* _Aim of the exercise_: Return only that part of the material below which starts with the line containing "- The rival: the" and goes on through the line containing "The prediction looked", restated exactly.

+ + + + +

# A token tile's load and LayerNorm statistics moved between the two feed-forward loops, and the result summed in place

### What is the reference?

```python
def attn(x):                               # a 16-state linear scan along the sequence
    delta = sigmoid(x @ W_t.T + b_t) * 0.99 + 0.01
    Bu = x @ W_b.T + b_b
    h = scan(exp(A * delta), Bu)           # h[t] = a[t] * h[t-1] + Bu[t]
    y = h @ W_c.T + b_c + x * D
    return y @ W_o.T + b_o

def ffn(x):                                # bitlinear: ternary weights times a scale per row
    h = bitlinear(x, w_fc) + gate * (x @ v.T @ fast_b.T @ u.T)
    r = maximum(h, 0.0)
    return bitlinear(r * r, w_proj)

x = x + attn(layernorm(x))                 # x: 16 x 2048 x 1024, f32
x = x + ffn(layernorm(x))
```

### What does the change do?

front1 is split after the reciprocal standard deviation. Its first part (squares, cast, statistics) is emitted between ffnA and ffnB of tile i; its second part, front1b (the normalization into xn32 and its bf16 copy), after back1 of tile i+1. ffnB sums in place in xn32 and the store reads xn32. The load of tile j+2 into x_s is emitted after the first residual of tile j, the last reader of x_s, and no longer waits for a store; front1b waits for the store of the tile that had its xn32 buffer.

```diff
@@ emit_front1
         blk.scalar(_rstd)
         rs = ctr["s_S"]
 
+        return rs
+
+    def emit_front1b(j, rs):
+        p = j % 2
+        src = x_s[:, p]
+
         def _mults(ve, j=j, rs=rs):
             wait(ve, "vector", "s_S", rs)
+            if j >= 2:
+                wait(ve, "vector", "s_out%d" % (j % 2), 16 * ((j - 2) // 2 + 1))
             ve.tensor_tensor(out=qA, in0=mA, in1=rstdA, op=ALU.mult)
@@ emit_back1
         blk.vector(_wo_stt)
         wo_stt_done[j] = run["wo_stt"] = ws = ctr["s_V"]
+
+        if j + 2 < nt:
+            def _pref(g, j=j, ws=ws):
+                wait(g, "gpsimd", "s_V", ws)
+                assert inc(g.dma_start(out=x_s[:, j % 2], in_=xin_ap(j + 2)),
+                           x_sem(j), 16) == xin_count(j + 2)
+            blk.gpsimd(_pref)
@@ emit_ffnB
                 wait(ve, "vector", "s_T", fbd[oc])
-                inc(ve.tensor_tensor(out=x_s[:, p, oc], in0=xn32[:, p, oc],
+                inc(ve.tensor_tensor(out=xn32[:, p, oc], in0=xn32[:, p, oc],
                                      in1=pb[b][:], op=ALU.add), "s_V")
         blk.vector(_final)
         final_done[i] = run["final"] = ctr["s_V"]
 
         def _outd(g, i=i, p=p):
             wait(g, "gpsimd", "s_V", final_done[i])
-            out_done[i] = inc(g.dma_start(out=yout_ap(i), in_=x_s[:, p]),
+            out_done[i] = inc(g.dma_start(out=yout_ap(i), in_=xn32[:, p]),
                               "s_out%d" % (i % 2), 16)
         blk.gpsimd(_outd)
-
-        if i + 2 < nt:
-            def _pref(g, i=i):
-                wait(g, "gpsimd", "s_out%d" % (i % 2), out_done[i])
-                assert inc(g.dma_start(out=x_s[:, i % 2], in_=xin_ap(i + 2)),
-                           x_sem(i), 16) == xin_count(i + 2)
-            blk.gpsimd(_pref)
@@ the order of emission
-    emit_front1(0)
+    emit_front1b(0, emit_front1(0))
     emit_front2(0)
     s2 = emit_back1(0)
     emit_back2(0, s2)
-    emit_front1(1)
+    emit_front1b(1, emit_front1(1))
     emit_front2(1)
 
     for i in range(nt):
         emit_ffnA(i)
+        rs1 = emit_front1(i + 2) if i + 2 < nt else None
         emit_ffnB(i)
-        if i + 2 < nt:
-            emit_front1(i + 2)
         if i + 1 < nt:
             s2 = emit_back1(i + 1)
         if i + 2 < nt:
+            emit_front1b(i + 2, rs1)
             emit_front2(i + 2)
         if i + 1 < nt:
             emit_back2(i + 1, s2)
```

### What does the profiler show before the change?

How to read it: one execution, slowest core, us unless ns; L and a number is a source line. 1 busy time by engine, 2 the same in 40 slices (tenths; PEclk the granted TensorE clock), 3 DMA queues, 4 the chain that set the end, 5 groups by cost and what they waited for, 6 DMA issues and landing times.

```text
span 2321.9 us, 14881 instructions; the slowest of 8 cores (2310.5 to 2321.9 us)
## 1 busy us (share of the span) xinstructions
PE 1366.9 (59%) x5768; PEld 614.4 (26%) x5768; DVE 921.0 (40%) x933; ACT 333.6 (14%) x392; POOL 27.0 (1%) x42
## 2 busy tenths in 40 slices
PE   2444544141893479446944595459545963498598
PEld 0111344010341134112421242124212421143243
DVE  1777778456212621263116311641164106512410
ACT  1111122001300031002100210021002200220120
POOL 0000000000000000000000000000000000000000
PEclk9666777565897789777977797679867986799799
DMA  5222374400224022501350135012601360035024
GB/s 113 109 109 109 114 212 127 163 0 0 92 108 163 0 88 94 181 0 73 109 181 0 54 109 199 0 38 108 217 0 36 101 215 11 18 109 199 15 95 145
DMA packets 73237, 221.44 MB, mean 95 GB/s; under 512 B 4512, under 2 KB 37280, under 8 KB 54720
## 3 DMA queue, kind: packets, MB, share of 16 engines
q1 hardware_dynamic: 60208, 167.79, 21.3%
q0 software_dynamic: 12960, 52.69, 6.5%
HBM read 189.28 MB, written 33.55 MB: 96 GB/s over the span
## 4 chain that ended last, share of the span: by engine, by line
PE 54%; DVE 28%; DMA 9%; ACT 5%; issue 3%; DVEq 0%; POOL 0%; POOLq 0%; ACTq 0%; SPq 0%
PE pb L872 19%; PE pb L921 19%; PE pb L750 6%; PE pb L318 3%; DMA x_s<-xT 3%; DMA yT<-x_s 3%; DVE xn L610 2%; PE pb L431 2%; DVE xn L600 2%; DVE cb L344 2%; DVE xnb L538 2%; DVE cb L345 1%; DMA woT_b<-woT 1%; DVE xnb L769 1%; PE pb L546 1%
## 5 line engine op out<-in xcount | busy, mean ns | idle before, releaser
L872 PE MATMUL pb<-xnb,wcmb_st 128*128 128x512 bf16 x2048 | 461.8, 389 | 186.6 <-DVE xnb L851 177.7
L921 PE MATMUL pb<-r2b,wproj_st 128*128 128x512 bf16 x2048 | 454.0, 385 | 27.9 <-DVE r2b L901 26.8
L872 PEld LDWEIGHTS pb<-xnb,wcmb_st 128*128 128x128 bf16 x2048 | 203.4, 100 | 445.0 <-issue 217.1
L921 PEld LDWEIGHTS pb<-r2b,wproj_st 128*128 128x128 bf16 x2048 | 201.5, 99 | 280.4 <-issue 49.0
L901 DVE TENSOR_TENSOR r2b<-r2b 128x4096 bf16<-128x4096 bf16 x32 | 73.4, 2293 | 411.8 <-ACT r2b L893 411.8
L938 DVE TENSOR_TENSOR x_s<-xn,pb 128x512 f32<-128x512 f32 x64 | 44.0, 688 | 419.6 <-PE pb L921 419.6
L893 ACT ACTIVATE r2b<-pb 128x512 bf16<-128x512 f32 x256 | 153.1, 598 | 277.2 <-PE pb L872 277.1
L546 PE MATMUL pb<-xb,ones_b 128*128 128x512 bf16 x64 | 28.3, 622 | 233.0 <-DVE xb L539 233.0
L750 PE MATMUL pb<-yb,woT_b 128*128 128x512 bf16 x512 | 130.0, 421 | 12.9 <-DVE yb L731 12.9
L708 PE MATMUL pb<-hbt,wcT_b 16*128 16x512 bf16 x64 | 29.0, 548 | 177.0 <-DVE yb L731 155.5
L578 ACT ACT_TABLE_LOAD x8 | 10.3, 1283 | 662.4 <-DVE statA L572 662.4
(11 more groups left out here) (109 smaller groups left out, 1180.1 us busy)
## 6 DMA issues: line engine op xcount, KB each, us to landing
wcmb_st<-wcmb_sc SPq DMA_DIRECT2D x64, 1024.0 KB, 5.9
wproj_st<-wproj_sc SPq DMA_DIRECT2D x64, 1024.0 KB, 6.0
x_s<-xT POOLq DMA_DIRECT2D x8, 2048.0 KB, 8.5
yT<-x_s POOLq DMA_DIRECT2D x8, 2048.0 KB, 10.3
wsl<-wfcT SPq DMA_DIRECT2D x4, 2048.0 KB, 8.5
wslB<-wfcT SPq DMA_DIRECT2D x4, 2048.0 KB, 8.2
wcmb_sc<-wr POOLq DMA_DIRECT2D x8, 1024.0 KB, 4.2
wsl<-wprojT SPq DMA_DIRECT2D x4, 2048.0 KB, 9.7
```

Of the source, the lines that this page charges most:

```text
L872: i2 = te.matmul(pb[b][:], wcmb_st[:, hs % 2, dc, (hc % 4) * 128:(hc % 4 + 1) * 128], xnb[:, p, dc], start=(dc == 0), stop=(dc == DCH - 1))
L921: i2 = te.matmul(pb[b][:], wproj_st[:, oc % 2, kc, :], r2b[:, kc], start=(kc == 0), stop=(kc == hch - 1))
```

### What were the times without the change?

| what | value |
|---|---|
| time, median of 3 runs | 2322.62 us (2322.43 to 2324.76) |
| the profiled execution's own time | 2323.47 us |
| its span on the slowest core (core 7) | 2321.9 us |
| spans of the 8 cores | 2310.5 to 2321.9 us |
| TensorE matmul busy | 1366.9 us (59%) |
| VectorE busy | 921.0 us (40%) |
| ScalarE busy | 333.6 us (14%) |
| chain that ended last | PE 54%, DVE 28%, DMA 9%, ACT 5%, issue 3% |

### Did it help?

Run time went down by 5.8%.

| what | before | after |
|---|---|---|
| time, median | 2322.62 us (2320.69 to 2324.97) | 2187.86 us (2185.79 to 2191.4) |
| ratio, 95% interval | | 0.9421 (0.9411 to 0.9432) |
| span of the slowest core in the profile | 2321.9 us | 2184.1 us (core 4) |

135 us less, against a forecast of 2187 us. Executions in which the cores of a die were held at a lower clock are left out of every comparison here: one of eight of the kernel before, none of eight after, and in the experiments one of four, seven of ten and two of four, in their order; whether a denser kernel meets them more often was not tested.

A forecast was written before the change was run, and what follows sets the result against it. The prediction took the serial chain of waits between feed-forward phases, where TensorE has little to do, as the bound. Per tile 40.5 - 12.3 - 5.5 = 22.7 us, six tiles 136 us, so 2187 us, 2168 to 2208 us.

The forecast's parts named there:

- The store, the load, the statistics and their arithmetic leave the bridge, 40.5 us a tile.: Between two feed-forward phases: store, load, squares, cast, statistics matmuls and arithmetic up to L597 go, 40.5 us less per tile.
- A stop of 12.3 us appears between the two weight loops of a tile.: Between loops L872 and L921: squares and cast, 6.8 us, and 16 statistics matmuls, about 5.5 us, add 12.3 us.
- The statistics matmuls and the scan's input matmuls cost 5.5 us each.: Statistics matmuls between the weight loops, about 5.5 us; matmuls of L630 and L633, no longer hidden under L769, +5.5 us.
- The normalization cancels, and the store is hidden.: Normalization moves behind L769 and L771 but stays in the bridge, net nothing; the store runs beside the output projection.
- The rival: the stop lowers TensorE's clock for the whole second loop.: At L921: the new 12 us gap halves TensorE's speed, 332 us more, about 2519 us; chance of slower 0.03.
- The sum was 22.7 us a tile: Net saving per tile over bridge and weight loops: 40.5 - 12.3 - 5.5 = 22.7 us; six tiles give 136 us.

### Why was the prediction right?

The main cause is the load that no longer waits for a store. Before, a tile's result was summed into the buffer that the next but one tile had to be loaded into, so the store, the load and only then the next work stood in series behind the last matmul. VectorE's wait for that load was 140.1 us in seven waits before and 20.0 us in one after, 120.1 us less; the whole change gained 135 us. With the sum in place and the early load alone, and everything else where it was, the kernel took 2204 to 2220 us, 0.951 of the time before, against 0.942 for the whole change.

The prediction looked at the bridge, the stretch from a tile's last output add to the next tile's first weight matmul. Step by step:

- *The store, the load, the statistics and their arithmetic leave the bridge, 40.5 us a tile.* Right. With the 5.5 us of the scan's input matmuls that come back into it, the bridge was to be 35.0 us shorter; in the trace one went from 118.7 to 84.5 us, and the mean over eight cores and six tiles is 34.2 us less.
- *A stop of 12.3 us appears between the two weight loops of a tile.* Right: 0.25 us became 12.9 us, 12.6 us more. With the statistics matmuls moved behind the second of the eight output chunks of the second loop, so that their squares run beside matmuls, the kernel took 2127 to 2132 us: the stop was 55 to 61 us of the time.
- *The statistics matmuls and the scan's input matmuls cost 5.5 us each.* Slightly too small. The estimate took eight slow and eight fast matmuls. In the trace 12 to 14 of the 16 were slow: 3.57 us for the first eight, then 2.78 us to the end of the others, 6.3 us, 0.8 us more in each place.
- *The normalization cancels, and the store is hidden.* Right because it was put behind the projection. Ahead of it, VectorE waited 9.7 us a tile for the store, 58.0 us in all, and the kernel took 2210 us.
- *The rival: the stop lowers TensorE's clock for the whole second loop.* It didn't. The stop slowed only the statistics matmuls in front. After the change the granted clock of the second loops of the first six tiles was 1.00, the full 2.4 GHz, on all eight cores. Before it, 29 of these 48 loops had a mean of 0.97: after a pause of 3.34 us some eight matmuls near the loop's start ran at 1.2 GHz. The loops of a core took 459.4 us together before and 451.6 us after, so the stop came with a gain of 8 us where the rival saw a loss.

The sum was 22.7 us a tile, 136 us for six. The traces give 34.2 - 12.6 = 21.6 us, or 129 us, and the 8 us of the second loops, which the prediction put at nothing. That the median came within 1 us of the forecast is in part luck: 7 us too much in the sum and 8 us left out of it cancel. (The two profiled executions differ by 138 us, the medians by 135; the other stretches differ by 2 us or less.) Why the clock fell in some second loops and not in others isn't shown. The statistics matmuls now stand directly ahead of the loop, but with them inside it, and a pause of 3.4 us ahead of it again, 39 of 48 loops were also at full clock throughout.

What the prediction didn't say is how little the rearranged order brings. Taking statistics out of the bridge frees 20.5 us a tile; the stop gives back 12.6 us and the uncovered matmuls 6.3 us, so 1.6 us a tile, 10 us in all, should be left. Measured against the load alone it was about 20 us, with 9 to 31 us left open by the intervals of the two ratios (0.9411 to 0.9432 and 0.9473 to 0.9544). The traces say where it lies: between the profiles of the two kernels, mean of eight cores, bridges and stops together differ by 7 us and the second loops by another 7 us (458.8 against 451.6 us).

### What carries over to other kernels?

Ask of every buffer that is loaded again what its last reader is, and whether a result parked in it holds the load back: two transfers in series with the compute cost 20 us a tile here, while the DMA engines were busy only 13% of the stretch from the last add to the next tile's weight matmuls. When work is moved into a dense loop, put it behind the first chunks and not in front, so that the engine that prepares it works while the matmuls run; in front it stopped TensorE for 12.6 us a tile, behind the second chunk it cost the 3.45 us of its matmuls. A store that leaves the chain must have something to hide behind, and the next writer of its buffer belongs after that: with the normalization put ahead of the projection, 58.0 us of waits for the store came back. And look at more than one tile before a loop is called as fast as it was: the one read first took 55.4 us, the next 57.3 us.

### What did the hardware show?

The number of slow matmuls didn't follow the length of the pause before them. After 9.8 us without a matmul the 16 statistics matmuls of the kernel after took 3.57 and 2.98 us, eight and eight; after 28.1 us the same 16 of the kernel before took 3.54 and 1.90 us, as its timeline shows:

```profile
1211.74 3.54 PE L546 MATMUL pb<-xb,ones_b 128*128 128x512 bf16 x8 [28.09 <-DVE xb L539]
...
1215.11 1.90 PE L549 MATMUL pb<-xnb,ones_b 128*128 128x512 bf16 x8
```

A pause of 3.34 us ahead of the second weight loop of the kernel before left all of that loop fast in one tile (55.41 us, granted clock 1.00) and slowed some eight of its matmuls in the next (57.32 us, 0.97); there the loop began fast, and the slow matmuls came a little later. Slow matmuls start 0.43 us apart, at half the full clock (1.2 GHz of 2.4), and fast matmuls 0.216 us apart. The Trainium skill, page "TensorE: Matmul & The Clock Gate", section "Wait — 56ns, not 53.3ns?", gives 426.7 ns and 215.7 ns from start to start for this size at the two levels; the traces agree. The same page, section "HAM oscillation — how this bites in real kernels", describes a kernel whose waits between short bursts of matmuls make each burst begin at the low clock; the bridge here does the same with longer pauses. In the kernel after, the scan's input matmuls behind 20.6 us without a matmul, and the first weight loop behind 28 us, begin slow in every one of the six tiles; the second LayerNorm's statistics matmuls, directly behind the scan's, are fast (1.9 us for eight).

+ + + + +

* _Response_:
- The rival: the stop lowers TensorE's clock for the whole second loop.: At L921: the new 12 us gap halves TensorE's speed, 332 us more, about 2519 us; chance of slower 0.03.
- The sum was 22.7 us a tile: Net saving per tile over bridge and weight loops: 40.5 - 12.3 - 5.5 = 22.7 us; six tiles give 136 us.

### Why was the prediction right?

The main cause is the load that no longer waits for a store. Before, a tile's result was summed into the buffer that the next but one tile had to be loaded into, so the store, the load and only then the next work stood in series behind the last matmul. VectorE's wait for that load was 140.1 us in seven waits before and 20.0 us in one after, 120.1 us less; the whole change gained 135 us. With the sum in place and the early load alone, and everything else where it was, the kernel took 2204 to 2220 us, 0.951 of the time before, against 0.942 for the whole change.

The prediction looked at the bridge, the stretch from a tile's last output add to the next tile's first weight matmul. Step by step:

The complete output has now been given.